THE PRINTING AND PROCESSING OF TONED POSITIVES Until now, the absence of primary technical descriptions has made it difficult to understand the interaction of the processing and the printing of positives that were to be toned, but Pathé’s logbook sheds useful light on this early technical history. In the logbook, as early as 1906, a Pathé engineer named Dubois explained that print processing needed to be slower to increase the contrast for toning.9 Although the standardization of the processing was quite problematic in Joinville, the negatives processed by Vincennes also created a few problems that Dubois mentioned. A few titles, such as Tour du monde, Steeple Chase, Odyssée d’un paysan à la ville (1905), and Pantalon, had poor camera exposure during filming, which necessitated a fifteen-minute increase in the processing, according to Dubois.
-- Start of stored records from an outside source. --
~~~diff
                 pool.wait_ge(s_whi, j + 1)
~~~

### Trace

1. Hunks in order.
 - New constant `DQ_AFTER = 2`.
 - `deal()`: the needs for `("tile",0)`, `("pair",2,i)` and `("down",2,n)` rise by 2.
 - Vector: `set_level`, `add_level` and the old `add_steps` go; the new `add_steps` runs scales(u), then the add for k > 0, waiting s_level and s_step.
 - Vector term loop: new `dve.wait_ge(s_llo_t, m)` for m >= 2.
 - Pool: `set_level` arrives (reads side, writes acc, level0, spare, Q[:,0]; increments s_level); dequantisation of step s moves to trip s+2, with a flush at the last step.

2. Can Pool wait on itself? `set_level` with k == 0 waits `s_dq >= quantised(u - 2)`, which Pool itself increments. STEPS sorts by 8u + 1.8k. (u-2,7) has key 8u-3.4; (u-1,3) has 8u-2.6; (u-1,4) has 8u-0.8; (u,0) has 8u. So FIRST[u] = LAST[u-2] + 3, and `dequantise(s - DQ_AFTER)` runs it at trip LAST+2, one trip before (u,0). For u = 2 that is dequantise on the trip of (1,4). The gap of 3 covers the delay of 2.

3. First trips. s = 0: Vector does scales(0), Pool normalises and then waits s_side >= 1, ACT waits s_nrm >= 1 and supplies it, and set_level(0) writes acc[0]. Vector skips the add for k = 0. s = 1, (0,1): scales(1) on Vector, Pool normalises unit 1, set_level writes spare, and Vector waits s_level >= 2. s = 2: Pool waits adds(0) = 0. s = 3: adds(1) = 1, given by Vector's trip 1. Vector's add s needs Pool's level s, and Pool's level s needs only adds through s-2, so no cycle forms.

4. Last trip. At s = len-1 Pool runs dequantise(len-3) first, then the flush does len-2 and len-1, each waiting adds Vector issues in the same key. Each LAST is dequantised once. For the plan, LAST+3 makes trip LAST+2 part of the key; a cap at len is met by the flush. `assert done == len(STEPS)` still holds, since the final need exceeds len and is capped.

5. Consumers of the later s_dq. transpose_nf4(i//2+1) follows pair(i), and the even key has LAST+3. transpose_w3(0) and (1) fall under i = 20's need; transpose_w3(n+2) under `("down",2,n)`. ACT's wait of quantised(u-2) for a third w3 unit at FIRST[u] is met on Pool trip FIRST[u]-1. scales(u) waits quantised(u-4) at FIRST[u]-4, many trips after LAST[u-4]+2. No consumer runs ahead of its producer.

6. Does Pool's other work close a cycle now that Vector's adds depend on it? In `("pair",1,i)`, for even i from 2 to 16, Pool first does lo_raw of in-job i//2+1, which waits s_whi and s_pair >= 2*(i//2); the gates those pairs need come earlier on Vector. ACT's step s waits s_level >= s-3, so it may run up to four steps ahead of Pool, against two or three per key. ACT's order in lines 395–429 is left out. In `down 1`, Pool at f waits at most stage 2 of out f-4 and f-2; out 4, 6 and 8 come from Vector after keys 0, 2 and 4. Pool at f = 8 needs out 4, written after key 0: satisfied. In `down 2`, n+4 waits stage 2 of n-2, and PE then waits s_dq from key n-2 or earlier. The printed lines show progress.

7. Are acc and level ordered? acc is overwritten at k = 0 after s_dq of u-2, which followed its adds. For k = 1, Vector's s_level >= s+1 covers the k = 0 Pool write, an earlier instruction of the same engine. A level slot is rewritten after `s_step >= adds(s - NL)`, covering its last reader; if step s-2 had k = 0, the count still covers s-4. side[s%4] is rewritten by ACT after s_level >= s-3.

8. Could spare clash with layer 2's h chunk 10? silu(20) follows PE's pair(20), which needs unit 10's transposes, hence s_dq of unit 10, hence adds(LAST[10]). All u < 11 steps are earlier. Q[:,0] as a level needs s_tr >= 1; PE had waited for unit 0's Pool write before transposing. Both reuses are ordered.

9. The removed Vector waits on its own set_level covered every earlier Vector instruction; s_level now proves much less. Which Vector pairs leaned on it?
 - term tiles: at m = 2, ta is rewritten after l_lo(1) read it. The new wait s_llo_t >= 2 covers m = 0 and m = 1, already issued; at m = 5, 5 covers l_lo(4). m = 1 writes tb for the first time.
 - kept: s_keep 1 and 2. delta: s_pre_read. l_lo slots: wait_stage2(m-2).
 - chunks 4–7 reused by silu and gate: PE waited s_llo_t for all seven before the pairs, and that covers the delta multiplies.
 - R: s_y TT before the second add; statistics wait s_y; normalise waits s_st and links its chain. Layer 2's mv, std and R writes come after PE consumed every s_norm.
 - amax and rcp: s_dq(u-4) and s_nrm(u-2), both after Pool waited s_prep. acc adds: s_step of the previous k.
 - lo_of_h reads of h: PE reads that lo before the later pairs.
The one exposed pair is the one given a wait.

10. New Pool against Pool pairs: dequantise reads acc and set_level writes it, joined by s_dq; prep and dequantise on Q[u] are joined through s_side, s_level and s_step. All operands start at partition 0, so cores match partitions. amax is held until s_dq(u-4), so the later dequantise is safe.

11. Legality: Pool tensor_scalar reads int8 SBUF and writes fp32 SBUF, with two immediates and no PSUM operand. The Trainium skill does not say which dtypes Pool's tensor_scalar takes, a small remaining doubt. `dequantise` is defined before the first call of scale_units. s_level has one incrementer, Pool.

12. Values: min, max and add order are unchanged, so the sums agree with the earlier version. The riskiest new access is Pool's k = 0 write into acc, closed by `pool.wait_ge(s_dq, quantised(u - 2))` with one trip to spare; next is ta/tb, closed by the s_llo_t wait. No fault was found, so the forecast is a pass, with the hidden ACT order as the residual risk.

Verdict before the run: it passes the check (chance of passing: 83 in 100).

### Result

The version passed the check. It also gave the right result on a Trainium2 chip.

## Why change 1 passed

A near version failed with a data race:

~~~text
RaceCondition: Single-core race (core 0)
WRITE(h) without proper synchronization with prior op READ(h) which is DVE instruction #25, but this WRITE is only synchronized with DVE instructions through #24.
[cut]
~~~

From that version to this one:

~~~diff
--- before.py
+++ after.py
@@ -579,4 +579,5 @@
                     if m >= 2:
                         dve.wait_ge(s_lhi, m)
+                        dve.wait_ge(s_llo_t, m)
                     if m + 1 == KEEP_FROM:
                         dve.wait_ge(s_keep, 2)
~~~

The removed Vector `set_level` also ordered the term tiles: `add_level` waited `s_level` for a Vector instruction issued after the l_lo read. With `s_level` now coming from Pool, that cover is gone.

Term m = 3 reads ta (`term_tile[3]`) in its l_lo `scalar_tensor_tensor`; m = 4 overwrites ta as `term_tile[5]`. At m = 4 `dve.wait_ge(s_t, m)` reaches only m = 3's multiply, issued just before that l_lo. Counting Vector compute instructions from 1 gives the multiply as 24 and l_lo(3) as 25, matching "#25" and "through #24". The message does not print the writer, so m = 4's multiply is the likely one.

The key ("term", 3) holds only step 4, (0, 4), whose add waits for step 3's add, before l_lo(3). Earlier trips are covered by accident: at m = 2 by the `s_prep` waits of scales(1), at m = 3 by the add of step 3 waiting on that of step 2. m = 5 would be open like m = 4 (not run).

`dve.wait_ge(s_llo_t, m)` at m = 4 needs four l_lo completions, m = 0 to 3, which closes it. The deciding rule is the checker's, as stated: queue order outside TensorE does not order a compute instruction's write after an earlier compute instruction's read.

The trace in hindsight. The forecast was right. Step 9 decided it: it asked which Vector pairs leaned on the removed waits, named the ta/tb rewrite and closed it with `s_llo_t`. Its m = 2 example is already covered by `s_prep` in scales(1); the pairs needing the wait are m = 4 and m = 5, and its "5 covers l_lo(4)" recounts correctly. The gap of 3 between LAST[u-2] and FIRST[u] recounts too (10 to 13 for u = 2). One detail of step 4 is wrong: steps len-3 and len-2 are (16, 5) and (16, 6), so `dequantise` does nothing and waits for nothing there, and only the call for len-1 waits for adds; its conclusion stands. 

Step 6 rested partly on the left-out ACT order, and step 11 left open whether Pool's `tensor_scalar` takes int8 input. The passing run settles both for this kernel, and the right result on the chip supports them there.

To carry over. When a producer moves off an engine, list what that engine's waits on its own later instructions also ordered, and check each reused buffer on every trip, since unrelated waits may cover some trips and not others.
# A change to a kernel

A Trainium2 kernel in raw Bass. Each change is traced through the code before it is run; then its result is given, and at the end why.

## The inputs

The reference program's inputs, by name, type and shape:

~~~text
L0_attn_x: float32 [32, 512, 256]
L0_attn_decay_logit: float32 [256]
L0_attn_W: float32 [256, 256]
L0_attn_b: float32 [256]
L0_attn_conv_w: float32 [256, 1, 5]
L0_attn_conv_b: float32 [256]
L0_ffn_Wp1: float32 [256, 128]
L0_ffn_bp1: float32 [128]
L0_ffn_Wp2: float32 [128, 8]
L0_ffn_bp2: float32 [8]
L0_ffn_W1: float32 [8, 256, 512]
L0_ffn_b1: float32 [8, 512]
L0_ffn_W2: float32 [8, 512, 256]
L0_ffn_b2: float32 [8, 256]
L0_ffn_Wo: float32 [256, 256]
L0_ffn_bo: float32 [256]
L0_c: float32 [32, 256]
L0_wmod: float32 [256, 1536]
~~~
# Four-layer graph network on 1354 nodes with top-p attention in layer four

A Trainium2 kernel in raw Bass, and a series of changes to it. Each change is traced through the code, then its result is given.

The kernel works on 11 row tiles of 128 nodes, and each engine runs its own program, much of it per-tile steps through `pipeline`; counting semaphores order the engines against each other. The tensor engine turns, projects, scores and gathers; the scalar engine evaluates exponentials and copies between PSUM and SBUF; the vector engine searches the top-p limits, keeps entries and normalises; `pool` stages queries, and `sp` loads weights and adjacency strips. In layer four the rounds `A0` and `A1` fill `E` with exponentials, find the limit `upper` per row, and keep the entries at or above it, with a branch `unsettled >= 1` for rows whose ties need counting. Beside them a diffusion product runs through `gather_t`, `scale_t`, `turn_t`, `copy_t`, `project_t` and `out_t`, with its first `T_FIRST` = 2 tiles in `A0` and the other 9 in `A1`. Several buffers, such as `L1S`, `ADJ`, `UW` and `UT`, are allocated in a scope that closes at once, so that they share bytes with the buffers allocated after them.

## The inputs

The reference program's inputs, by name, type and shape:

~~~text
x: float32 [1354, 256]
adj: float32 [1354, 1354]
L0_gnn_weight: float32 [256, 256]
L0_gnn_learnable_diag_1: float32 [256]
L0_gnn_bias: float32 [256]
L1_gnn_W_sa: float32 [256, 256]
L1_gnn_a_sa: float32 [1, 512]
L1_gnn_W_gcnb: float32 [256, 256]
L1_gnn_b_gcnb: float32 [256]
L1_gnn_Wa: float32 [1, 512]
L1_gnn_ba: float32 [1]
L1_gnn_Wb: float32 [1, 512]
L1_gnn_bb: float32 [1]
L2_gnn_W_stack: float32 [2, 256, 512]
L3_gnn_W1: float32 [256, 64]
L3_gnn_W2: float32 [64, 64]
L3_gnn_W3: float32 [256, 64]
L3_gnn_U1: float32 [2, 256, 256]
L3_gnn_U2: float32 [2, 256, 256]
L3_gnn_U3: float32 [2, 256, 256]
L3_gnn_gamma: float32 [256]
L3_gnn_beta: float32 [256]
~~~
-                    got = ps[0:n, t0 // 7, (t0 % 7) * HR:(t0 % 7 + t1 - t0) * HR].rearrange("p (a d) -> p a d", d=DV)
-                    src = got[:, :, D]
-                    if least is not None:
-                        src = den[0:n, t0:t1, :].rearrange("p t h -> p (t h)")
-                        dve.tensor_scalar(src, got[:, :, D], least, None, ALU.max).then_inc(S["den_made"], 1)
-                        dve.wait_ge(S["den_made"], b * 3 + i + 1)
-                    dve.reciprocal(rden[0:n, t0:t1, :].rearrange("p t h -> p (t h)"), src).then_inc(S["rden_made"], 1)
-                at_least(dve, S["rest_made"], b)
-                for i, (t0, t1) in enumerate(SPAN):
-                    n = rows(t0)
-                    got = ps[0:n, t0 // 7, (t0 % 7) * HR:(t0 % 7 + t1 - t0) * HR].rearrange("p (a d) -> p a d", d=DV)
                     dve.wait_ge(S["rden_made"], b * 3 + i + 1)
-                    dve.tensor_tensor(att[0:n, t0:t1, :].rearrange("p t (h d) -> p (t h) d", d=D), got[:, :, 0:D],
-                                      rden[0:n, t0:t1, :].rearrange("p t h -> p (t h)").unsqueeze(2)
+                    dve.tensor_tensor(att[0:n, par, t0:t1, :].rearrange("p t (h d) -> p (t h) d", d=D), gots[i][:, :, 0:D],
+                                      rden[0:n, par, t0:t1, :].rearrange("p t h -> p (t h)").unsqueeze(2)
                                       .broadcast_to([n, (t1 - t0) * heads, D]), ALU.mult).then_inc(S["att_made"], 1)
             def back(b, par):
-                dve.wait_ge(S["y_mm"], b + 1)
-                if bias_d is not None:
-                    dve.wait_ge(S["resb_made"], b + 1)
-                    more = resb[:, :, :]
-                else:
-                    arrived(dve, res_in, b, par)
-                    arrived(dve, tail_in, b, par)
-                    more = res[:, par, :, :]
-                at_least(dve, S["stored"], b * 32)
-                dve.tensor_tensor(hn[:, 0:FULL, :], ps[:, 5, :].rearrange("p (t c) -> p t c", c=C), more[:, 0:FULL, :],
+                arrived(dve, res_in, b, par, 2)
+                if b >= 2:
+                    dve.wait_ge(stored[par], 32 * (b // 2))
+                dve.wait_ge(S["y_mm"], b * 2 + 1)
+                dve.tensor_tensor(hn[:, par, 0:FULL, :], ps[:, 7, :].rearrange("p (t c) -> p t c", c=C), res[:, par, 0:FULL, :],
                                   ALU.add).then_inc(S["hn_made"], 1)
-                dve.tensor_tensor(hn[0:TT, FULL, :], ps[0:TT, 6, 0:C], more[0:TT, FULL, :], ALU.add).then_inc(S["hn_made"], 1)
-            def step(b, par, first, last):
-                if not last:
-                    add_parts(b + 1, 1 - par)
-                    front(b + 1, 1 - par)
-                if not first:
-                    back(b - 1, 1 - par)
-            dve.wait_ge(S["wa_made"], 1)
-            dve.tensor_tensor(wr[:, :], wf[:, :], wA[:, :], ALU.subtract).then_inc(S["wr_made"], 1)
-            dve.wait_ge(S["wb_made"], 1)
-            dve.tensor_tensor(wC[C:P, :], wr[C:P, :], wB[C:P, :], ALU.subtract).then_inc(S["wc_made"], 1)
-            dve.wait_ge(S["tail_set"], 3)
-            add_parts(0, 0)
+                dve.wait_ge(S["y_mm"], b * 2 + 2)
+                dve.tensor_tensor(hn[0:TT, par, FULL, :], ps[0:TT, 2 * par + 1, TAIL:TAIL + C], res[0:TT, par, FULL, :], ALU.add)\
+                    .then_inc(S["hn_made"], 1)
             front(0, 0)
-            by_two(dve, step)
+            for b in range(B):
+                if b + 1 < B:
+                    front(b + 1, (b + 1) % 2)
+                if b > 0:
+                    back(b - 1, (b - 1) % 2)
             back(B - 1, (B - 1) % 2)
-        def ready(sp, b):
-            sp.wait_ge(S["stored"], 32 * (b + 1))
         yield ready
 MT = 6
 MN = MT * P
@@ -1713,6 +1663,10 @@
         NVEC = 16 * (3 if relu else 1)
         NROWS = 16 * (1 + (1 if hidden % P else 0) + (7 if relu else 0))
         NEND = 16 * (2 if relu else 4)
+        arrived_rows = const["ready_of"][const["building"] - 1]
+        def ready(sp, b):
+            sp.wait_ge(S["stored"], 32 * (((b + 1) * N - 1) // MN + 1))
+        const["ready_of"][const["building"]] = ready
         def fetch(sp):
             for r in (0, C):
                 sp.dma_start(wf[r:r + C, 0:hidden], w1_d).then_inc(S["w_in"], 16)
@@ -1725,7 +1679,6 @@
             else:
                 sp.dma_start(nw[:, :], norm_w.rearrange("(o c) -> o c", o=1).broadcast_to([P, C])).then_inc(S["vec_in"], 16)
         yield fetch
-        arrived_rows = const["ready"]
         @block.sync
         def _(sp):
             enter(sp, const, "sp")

Dubois also frequently complained about the disorder of the processing, calling for increased regulation of the workers in charge of the development, and specifically criticized their practice of adding more developer and water into the baths whenever they wanted, which made each tray very different from the others with regard to chemical composition.10 Laboratory printing methods in 1906 were approximate, as the grading was done by eye and by adjusting the distance of the bulb in the printer from the film being printed to modify the contrast, a much cruder method than later practices of modifying bulb intensity through voltage. To increase the sharpness of the image, potassium bromide was added to the processing bath, a common practice in still
photography. With increased contrast in the toning process, the brightness and density of the color in the print emerge, bringing a more colorful image to life. The logbook offers film restorers important insight into print density for toned materials, especially in instances where positive reference prints no longer exist, as is the case for the Cinémathèque Française, which holds the largest collection of original Pathé negatives in the world, allowing it to reproduce new prints representative of the original effort. The writers of the logbook regularly explain that toning was time consuming, given the extensive chemical manipulation involved, but it was still cost effective because of the metals employed. The trays used for the baths had to be switched from lead to wood to avoid reactions of the chemical components, a problem encountered mostly with vanadium (for yellow-green tones). Moreover, this simple change in trays made the toning baths much more efficient in terms of longevity. The logbook documents, through almost daily entries, Pathé’s dedication to understanding and refining the toning process by recording the engineers’ adjustment of colors, including specific measurements of the chemical components, as well as the laboratory’s understanding of the longevity of processing chemicals when mass-producing multiple prints. The following topic headings correspond to titles from logbook entries and illustrate developments in quality control and the refinement of Pathé’s various color processes.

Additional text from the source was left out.